Stored items from a collection:
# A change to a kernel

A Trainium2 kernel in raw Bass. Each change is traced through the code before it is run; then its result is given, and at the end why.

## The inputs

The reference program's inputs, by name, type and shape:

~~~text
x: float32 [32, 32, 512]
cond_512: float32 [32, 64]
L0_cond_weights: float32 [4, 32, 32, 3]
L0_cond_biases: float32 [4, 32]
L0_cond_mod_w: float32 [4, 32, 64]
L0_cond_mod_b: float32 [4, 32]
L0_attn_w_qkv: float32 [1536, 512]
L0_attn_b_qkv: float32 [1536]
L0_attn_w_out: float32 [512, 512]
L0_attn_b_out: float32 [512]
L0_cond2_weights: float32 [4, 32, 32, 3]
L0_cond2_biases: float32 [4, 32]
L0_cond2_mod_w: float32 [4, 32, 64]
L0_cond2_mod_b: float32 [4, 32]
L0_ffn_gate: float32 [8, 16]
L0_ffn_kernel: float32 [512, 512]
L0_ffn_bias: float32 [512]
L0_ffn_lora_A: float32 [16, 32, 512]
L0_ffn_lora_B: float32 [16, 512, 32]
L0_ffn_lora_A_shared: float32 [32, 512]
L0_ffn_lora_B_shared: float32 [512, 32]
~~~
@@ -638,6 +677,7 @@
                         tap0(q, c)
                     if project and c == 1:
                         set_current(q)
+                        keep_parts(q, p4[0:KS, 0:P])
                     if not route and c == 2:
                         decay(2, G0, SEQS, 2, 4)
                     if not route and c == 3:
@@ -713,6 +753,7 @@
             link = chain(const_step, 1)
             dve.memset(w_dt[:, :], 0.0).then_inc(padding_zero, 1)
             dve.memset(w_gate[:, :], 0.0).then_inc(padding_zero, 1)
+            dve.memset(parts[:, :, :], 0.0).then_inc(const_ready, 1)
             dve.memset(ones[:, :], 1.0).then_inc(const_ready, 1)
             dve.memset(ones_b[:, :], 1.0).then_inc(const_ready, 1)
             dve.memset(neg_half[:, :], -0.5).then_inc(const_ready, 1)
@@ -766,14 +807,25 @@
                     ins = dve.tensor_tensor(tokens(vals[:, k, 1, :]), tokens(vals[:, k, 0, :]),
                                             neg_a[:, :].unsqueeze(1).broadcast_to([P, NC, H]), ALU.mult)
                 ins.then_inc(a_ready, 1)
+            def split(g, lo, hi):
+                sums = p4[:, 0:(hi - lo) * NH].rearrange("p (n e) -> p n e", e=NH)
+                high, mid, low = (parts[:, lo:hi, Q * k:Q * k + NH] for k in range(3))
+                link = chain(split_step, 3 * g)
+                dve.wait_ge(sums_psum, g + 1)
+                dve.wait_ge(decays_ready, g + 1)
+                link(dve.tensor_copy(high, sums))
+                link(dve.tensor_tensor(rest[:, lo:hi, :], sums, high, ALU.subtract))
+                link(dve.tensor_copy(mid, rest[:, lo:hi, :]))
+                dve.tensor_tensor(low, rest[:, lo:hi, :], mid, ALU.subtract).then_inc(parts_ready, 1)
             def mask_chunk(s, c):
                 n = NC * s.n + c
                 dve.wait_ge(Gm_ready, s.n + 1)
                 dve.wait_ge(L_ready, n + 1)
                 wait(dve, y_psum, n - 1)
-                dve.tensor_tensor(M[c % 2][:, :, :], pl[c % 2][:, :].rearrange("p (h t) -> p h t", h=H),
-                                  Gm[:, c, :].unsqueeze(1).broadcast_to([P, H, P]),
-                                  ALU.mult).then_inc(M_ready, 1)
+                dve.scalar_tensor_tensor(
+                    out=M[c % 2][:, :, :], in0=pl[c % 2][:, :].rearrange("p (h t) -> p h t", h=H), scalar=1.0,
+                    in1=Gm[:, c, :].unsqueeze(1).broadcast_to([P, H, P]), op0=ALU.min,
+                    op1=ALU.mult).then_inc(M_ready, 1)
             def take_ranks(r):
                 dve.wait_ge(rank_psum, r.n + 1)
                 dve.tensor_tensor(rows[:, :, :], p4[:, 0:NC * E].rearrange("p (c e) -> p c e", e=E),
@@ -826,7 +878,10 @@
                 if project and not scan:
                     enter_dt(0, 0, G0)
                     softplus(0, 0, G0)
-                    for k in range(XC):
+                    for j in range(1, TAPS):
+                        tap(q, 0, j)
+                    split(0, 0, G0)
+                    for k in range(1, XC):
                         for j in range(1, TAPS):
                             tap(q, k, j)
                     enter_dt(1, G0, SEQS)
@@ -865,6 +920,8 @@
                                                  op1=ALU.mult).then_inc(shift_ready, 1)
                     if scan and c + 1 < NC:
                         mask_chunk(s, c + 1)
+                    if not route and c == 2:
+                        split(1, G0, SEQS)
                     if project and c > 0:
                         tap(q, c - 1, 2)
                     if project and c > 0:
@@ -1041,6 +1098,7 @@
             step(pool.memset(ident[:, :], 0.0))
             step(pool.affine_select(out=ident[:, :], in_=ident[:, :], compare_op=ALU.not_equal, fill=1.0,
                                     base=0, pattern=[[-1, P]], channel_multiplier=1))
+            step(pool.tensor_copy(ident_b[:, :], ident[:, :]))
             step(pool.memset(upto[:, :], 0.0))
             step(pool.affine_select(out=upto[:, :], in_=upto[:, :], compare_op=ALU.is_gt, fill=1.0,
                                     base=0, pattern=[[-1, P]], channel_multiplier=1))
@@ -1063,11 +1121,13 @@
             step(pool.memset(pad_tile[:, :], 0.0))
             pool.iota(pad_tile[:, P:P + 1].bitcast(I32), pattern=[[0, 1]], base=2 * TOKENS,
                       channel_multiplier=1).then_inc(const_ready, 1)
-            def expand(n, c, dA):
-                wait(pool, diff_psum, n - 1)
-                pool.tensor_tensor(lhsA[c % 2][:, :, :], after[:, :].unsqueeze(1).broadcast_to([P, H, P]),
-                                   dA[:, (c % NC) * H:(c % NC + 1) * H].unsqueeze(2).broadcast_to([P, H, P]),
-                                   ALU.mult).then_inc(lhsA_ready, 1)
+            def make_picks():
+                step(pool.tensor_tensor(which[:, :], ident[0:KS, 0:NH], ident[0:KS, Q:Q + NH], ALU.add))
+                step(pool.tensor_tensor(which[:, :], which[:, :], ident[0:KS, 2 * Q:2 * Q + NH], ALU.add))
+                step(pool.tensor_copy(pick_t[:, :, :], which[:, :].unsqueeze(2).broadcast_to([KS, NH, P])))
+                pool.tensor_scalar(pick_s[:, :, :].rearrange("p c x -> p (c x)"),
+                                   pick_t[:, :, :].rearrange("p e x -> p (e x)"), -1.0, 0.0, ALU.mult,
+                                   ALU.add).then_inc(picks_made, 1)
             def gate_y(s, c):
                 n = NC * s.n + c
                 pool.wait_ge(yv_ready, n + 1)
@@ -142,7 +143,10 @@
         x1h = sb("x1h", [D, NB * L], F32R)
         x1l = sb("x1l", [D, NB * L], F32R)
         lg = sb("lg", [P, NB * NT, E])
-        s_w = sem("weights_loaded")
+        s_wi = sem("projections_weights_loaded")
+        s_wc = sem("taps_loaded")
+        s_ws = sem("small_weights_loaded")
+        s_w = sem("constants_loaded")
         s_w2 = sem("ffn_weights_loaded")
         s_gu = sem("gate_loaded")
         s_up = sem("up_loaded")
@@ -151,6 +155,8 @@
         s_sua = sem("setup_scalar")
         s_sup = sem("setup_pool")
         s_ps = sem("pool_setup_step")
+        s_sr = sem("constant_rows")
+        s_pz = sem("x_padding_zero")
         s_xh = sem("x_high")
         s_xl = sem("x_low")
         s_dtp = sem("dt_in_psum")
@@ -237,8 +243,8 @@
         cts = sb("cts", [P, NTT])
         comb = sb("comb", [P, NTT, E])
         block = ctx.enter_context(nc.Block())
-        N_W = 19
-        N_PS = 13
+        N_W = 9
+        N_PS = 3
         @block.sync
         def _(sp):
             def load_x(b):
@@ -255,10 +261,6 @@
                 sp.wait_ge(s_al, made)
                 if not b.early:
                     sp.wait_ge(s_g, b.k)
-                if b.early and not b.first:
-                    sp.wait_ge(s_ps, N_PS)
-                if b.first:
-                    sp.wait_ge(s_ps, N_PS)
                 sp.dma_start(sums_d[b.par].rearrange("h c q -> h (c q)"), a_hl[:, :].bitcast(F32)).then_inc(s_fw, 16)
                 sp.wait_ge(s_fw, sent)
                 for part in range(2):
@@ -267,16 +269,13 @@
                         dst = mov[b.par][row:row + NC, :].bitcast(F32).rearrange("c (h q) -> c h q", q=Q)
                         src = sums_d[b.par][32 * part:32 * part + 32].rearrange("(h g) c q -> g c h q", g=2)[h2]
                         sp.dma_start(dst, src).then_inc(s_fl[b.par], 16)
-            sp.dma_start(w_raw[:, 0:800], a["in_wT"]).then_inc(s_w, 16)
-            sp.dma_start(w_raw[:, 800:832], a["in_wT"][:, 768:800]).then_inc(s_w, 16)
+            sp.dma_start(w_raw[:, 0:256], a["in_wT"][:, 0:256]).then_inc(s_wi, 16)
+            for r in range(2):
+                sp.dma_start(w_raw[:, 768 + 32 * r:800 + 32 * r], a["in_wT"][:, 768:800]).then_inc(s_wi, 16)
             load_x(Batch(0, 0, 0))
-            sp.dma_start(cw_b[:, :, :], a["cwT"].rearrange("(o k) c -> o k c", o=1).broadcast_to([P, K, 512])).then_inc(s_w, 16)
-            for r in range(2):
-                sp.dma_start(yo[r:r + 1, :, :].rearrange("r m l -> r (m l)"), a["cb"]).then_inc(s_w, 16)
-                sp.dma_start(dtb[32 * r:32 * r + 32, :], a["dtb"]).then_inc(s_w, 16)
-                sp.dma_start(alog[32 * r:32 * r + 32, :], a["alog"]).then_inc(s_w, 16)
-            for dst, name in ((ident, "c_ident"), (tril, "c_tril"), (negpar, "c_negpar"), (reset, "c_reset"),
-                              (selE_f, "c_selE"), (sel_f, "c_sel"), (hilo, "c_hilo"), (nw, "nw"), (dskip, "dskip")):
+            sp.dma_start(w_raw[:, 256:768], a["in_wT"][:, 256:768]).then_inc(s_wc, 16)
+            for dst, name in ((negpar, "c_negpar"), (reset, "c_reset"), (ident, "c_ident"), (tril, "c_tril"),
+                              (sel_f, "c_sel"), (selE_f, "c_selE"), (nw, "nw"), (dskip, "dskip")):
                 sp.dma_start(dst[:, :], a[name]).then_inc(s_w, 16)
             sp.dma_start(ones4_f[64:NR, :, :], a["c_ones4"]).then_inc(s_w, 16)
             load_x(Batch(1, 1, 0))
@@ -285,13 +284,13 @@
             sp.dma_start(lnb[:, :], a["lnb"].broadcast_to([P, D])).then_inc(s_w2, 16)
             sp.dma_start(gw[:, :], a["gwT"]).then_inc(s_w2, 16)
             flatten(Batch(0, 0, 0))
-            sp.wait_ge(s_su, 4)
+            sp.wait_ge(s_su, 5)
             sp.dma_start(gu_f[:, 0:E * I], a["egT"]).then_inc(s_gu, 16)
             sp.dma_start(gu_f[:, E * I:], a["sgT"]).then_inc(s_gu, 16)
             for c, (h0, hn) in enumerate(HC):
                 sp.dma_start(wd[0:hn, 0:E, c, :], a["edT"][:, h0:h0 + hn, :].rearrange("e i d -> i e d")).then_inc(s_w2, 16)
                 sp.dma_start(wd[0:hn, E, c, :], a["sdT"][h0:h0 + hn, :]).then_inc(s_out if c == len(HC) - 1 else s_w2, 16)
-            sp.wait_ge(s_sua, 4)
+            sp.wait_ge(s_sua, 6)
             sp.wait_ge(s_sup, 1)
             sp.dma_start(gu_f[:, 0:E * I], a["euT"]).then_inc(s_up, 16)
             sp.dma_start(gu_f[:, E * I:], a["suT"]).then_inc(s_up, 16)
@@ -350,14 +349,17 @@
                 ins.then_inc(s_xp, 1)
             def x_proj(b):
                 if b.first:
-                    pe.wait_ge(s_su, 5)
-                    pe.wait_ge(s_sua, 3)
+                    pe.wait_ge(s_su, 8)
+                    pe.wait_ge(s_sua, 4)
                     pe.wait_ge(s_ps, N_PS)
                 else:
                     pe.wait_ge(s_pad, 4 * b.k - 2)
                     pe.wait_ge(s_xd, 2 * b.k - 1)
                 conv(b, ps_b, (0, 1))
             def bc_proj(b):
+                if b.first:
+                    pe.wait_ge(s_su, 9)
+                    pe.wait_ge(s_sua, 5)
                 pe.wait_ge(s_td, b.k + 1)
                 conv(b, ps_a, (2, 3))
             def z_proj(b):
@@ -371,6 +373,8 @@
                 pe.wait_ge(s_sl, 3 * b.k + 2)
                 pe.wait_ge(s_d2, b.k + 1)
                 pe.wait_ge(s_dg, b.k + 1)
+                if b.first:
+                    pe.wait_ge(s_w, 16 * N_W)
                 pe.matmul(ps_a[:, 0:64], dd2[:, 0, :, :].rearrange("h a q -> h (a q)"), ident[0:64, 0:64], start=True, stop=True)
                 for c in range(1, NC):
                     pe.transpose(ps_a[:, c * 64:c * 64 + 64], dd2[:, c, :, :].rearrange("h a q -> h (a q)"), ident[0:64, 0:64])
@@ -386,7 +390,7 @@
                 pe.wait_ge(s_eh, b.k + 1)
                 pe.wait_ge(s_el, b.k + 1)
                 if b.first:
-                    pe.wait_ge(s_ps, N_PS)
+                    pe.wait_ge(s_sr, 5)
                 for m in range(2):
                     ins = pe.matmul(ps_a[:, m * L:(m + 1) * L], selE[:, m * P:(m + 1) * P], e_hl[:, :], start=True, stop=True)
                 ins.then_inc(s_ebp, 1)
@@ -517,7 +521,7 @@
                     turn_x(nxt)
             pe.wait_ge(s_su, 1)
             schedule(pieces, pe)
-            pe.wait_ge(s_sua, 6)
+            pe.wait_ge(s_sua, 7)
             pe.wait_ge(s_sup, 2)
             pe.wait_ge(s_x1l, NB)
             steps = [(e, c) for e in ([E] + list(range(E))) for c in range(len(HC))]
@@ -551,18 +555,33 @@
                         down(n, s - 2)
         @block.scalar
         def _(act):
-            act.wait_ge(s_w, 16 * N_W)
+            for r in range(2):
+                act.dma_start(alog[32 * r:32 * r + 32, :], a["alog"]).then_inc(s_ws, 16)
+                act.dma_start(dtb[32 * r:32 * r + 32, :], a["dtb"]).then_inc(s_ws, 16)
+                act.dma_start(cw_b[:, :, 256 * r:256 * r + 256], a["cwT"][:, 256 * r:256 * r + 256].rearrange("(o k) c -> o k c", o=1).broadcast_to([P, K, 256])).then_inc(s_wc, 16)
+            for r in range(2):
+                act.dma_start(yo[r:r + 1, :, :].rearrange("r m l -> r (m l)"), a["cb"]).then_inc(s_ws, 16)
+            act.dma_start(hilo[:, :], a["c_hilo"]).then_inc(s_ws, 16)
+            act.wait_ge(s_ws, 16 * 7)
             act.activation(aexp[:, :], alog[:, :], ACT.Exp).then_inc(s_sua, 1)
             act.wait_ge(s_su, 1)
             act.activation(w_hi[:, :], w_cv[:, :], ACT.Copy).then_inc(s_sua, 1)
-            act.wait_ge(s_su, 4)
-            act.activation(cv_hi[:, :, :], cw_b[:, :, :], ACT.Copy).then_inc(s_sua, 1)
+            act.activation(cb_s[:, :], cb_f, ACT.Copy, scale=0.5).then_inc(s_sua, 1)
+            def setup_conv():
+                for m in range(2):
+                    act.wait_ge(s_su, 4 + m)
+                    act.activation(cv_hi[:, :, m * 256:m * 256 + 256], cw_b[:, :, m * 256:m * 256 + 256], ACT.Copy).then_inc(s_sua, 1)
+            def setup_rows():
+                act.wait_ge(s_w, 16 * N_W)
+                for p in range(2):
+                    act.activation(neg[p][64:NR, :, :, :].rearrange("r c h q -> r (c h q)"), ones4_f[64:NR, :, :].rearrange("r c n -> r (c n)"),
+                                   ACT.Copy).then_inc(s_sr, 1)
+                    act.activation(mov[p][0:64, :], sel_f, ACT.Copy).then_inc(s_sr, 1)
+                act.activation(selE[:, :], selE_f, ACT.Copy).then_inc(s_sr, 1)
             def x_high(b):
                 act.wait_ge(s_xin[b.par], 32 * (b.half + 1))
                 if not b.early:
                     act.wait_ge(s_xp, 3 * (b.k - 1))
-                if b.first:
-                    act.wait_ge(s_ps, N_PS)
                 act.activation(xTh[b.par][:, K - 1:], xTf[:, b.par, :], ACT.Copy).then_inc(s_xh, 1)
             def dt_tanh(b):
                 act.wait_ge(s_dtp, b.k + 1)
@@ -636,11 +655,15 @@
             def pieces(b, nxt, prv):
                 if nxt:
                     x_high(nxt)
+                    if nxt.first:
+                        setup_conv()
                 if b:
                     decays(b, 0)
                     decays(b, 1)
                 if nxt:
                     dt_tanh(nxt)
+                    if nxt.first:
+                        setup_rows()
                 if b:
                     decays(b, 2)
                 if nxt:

§ What to do
All that is needed is the exact run of lines above from the line containing "L0_cond2_biases: float32 [4, 32]" through the line containing "-638,6 +677,7 @@", both of them included.

§ Exercise output
L0_cond2_biases: float32 [4, 32]
L0_cond2_mod_w: float32 [4, 32, 64]
L0_cond2_mod_b: float32 [4, 32]
L0_ffn_gate: float32 [8, 16]
L0_ffn_kernel: float32 [512, 512]
L0_ffn_bias: float32 [512]
L0_ffn_lora_A: float32 [16, 32, 512]
L0_ffn_lora_B: float32 [16, 512, 32]
L0_ffn_lora_A_shared: float32 [32, 512]
L0_ffn_lora_B_shared: float32 [512, 32]
~~~
@@ -638,6 +677,7 @@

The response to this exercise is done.